9.      Memprioritaskan ilmu diniyah sebelum memasuki ilmu duniawi.
10.  Mengenal ilmu yang berpragmatis bagi suatu ilmu pengetahuan, yaitu ilmu yang bermanfaat dapat membahagiakan.
11.  Peserta didik harus tunduk pada nasihat pendidik.

Ali bin Abi Thalib memberikan syarat bagi peserta didik dengan enam macam, yang merupakan kompetensi mutlak dan dibutuhkan tercapainya tujuan pendidikan. Syarat yang dimaksud sebagaimana dalam syairnya :
اَلاَلاَ تَنَالُ الْعِلْمَ اِلاَّ بِسِتَّةٍ . سَاُ نْبِيْكَ عَنْ مَجْمُوْ عِهَا بِبَيَا نٍ . ذُكَاءٍ وَحِرْ صٍ وَاصْطِبَارٍ وَبُلْغَةٍ . وَاِرْشَادِ اُسْتَاذٍ وَطُوْلِ الزَّمَانِ
“ Ingatlah! Engau tidak akan bisa memperoleh ilmu kecuali karena enam syarat; aku akan menjelaskan keenam syarat itu padamu, yaitu : kecerdasan, hasrat atau motivasi yang keras, sabar, modal (sarana), petunjuk guru, dan masa yang panjang (continue).”
Dari syair tersebut dapat dipahami bahwa syarat-syarat pencari ilmu adalah mencakup enam hal, yaitu :
(1)   Kecerdasan (dzaka’) ; yaitu penalaran, imajinasi, wawasan, pertimbangan dan daya penyesuaian sebagai proses mental yang dilakukan secara cepat dan tepat. Jenis-jenis kecerdasan meliputi: (1) kecerdasan intelektual (2) kecerdasan emosional, (3) kecerdasan moral (4) kecerdasan spiritual (5) kecerdasan qalbiyah atau ruhaniyah.
(2)   Memiliki hasrat (hirsh) ; yaitu kemauan, gairah, moril dan motivasi yang tinggi dalam mencari ilmu. Motivasi (Motivation) ; yaitu dorongan, keinginan, kebutuhan dan daya yang sejenis yang mengarahkan perilaku dalam pendidikan.

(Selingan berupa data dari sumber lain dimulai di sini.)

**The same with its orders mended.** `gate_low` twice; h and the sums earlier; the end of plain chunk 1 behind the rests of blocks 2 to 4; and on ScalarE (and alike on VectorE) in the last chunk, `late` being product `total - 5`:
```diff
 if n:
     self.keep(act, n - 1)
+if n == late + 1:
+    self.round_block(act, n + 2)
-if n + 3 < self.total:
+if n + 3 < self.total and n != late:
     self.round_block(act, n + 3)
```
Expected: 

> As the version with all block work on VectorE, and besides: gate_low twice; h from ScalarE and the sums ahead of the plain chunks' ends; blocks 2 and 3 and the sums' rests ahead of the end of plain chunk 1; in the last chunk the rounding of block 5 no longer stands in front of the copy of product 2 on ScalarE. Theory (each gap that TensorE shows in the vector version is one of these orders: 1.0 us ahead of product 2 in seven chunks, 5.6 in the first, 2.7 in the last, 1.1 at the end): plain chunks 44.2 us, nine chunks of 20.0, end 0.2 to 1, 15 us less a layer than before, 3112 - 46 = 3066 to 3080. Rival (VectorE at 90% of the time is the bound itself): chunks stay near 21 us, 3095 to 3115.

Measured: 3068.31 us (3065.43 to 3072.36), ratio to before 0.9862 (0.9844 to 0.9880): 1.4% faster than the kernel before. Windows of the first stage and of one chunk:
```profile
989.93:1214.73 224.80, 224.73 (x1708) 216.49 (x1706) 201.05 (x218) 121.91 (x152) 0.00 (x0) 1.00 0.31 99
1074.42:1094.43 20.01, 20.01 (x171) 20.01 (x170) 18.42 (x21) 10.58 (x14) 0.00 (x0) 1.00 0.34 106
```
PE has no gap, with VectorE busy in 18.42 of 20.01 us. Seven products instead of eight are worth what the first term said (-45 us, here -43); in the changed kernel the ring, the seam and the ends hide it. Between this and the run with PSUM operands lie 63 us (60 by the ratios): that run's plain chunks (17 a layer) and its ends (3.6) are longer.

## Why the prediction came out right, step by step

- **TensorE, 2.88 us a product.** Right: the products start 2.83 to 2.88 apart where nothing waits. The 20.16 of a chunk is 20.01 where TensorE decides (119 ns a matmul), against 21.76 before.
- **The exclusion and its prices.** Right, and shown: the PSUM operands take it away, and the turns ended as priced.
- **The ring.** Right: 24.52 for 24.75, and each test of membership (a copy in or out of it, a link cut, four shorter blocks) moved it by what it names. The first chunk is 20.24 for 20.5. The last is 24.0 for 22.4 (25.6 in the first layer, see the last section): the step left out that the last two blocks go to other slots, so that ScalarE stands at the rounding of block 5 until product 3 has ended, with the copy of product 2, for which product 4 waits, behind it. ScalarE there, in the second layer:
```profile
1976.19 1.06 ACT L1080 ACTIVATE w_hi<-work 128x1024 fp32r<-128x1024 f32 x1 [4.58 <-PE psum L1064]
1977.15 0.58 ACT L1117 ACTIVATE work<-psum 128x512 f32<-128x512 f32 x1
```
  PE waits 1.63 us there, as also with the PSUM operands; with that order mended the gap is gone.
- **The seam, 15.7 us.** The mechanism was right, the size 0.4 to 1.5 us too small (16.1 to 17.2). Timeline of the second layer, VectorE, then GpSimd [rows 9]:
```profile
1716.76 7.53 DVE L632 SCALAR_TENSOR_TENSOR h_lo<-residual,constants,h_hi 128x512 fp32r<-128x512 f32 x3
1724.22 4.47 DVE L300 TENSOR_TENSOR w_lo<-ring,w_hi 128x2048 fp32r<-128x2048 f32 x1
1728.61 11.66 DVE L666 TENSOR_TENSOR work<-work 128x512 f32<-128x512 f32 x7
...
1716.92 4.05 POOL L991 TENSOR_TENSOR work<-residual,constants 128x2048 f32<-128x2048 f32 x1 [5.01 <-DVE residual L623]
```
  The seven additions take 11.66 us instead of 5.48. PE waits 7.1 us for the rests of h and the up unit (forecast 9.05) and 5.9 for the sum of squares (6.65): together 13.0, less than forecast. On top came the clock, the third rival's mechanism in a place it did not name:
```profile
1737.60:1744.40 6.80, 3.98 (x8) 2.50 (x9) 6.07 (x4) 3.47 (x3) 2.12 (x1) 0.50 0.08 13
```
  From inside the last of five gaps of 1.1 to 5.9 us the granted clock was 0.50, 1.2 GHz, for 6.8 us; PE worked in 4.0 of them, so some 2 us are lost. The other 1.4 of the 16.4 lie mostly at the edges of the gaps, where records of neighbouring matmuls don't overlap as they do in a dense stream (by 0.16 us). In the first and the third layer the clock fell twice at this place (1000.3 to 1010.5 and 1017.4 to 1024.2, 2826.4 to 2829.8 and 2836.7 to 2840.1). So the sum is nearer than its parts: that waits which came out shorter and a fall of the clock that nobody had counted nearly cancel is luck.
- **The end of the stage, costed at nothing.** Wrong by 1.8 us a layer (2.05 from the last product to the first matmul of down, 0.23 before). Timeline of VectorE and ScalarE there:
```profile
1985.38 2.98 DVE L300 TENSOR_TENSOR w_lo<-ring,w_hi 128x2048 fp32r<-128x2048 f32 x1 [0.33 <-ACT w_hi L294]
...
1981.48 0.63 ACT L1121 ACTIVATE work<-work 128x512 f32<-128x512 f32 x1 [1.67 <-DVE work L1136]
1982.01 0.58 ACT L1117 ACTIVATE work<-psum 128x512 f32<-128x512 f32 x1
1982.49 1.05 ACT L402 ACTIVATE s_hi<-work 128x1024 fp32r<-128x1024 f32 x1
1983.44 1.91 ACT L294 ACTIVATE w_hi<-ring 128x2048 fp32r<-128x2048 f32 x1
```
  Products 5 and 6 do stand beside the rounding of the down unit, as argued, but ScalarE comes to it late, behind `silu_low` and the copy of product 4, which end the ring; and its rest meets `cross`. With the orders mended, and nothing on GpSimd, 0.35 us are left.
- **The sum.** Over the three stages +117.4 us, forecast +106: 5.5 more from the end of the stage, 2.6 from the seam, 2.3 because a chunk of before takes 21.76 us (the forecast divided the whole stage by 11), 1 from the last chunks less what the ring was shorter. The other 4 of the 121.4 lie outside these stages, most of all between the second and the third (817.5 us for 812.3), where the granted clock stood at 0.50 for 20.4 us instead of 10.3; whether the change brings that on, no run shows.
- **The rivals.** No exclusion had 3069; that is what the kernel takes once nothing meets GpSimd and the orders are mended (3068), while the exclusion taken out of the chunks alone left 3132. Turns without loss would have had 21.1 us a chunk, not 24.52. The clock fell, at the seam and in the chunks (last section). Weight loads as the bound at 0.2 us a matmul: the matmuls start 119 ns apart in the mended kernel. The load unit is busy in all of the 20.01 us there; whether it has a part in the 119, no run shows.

(3)   Sabar adalah menahan (al-habs) diri, atau lebih tepatnya mengendalikan diri, yaitu menghindarkan seseorang dari perasaan cemas, marah dan kekacauan. Sabar menjadi kunci bagi keberhasilan dalam belajar, karena sabar merupakan inti dari kecerdasan emosional.
(4)   Mempunyai seperangkat modal dan sarana (bulghah) yang memadai dalam belajar. Dalam hal ini, biaya dan dana pendidikan menjadi penting, yang digunakan untu kepentingan honor pendidik, membeli buku dan peralatan sekolah, dan biaya pengembangan pendidikan secara luas.
(5)   Adanya petunjuk pendidik (irsyad ustadz), sehingga tidak terjadi salah pengertian terhadap apa yang dipelajari.
(6)   Masa yang panjang (thuwl al-zaman), yaitu belajar tiada henti dalam mencari ilmu sampai pada akhir hayat.
DAFTAR PUSTAKA
Nawawi, Hadari , Organisasi Sekolah dan Pengelolaan Kelas, Jakarta : Haji Masagung, 1985
 Mujib Abdul, Ilmu Pendidikan Islam, Jakarta: Kencana, 2010.